Accurate quote by Briggs: “Epidemiology is the field which officially mistakes correlations for causations.” A corollary might be: all science is becoming epidemiology.

Still, with regard to the fad of attack on UPFs, there often is some essence to fads which is true. Perhaps insignificant, I’d still hazard to say that no one ever died from lack of Red Dye #3.

David A
Reply to  Kip Hansen
January 19, 2025 9:16 pm

Be careful. On the one hand the study of diet is seriously lacking in medical science. with pharmaceuticals being the answer to most issues, and this is often tragic when diet can do wonders. There are very real studies on processed seed oils, and the very high carb diets, and sugar diets, and there are very real reasons for the high and growing issues with diabetic disease, and increased cancers and heart disease.

On the other hand there appears to be some movement to blame diet for the sudden, post MRNA vaccine correlated acceleration in disparate diseases, (some of the same diseases mentioned,that are associated with the “standard American diet”) on the food industry, possibly to shelter the potential liability of both a man made virus, and the potential harms of a man made “cure”. In other words while diet has been and is a contributing factor, it is not responsible for the sudden recent acceleration in those same diseases.

I think the understanding of autophagy and the benefits of a low carb diet and avoiding processed seed oils and sugars are very real, and there have been many many double blind studies on all of this. There are also many many medical doctors that have come to this understanding.
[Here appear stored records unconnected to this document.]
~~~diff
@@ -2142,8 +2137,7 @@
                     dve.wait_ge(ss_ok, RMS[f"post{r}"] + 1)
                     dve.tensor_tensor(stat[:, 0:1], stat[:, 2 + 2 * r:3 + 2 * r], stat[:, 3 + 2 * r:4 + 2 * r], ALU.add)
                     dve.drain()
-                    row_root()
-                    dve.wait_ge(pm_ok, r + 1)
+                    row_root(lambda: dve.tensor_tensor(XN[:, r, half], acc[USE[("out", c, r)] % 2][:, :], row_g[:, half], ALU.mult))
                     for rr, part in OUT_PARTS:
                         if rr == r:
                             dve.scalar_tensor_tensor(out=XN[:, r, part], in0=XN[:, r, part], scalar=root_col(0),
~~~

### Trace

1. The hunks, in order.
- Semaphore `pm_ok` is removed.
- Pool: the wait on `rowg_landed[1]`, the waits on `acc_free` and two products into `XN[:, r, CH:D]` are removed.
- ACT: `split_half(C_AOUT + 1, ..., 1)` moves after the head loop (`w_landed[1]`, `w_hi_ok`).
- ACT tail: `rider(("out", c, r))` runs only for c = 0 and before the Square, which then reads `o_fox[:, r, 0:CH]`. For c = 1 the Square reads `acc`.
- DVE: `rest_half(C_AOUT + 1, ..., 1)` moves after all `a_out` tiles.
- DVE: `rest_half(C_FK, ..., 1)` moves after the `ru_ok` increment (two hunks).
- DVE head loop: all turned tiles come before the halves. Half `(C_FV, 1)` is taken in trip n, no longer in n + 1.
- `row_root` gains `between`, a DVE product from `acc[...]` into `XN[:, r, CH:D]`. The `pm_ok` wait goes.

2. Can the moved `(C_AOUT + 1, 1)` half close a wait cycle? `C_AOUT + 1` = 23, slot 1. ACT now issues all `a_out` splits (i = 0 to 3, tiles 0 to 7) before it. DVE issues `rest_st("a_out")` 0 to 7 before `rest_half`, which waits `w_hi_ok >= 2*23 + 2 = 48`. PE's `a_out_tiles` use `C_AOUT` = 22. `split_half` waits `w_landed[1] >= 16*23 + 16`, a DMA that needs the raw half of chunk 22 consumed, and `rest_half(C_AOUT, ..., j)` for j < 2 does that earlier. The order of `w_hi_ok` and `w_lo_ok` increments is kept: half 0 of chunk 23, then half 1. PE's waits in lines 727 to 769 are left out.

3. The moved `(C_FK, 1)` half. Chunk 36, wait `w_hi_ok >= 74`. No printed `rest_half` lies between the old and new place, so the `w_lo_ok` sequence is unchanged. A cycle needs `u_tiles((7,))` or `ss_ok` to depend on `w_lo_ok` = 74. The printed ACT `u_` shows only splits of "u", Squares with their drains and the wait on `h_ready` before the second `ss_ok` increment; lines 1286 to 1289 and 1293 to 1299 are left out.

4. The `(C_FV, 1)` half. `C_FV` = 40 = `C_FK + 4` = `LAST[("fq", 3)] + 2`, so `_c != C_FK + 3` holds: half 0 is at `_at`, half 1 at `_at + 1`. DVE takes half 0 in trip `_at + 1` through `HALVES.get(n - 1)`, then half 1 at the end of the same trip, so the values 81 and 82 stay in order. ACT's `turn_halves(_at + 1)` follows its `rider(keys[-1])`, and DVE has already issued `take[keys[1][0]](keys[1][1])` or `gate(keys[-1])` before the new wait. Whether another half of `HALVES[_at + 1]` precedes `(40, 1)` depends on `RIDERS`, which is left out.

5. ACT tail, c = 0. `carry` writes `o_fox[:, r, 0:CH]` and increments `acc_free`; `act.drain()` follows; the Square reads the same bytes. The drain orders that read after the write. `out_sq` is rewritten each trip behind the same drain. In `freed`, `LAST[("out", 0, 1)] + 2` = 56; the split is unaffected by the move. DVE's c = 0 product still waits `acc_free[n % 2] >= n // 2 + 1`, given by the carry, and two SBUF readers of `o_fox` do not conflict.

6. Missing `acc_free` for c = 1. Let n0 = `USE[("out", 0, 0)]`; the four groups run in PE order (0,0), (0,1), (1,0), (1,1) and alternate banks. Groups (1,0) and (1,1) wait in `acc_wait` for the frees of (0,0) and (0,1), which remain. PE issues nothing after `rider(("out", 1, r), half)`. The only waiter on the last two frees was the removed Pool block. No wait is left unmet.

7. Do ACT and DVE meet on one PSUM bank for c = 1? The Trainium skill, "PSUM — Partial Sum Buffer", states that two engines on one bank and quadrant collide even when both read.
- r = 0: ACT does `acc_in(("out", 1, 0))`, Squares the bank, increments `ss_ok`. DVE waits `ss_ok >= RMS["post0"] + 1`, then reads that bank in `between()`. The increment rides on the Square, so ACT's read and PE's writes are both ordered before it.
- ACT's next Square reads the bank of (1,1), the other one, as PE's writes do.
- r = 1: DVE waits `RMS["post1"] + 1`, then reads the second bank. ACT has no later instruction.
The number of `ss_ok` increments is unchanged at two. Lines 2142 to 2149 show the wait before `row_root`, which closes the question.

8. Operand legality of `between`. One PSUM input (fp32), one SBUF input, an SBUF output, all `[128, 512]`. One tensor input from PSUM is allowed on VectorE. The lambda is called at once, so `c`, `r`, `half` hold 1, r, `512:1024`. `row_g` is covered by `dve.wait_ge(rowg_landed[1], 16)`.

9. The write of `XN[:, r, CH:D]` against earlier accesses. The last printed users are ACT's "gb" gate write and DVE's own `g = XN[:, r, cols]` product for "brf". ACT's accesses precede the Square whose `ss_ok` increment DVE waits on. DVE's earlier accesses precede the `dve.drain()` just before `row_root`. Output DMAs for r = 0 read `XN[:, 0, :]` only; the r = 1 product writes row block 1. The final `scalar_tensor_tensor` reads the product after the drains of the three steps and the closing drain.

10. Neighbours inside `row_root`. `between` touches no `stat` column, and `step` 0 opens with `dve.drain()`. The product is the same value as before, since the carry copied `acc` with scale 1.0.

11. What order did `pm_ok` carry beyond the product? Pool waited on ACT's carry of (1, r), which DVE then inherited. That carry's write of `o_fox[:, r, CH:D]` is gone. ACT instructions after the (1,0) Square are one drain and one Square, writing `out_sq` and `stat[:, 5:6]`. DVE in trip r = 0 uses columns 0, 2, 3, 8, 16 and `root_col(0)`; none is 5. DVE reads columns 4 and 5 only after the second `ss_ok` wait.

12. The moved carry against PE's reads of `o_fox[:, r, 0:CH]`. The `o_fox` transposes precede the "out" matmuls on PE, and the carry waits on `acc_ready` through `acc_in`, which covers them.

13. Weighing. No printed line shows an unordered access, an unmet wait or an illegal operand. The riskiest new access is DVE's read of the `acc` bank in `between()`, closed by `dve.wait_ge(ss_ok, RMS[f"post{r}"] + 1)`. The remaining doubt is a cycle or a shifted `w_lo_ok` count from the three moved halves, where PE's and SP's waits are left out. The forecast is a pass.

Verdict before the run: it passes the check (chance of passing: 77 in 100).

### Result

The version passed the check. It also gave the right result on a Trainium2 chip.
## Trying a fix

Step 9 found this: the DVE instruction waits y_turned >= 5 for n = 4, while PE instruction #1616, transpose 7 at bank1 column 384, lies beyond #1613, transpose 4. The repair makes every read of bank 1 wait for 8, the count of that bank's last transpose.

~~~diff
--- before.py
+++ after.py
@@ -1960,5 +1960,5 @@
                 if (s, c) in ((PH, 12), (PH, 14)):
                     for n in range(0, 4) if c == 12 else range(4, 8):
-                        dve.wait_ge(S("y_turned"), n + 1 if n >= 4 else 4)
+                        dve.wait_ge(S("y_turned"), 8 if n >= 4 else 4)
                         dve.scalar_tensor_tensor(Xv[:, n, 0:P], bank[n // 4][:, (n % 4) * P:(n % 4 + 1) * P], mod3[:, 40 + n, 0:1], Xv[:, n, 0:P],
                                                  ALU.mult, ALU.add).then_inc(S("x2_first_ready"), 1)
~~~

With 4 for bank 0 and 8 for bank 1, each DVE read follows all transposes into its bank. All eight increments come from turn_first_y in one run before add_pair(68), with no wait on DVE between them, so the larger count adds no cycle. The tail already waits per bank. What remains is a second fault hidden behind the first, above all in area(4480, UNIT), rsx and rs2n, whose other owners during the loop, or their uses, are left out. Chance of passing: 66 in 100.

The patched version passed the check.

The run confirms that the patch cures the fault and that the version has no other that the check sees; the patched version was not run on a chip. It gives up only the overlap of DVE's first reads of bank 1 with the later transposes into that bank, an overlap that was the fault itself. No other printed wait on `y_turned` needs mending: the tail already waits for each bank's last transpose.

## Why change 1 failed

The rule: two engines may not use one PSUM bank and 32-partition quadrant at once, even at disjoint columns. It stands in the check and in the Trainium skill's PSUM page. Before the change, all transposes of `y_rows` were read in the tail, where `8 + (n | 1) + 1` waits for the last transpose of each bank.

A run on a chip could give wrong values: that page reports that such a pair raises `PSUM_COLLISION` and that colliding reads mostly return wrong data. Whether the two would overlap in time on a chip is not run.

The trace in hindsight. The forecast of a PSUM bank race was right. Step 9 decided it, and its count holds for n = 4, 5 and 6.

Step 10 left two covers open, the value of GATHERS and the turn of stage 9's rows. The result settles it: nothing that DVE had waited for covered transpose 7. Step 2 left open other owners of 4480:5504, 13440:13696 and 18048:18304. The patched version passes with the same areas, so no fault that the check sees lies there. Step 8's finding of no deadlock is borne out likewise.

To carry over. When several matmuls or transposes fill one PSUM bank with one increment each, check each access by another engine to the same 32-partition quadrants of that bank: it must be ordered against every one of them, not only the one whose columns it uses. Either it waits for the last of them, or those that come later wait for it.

When of the disadvantages of living in the “information” age, is there is to much information, and if one does not accept the truth dejour, then the everything else, is literally everything else, with endless disparate opinions, articles and “studies”.

David A
Reply to  David A
January 19, 2025 9:53 pm

Dr Robert Malone has a decent and short article a few days ago on the processed seed oils referred to…
https://www.malone.news/p/the-real-villain-behind-americas

However it is true that the use of sugar has changed more then the article articulates. A comment pointed out that, “After WWII, the annual consumption of sugar was about 60 lbs. per year per capita and it was mostly cane sugar. Fast forward to today and it is above 150 lbs. per capita and the majority of it is liquid corn syrup which is cheaper that cane sugar and is used almost exclusively in soft drinks”



Walter Sobchak
Reply to  Scissor
January 18, 2025 6:55 am

“Climate Science” is the field which officially mistakes video games for emperical data.

Richard Greene
Reply to  Walter Sobchak
January 18, 2025 4:28 pm

Climate science is where predictions of climate doom, wrong for 50 years in a row, are claimed to be science. They are climate astrology.

Tom Johnson
Reply to  Scissor
January 18, 2025 11:17 am

The issue is not if someone has died from LACK of Red dye #3, rather it’s whether or not someone has gotten cancer from consuming Red Dye #3.

Derg
Reply to  Scissor
January 18, 2025 11:38 am

Hey we got heart healthy Cheerios 😉

Reply to  Scissor
January 18, 2025 3:55 pm

Look, eating cheap food makes you poor, ok? It’s obvious!

January 18, 2025 6:31 am

Well researched and articulated. Thanks Kip.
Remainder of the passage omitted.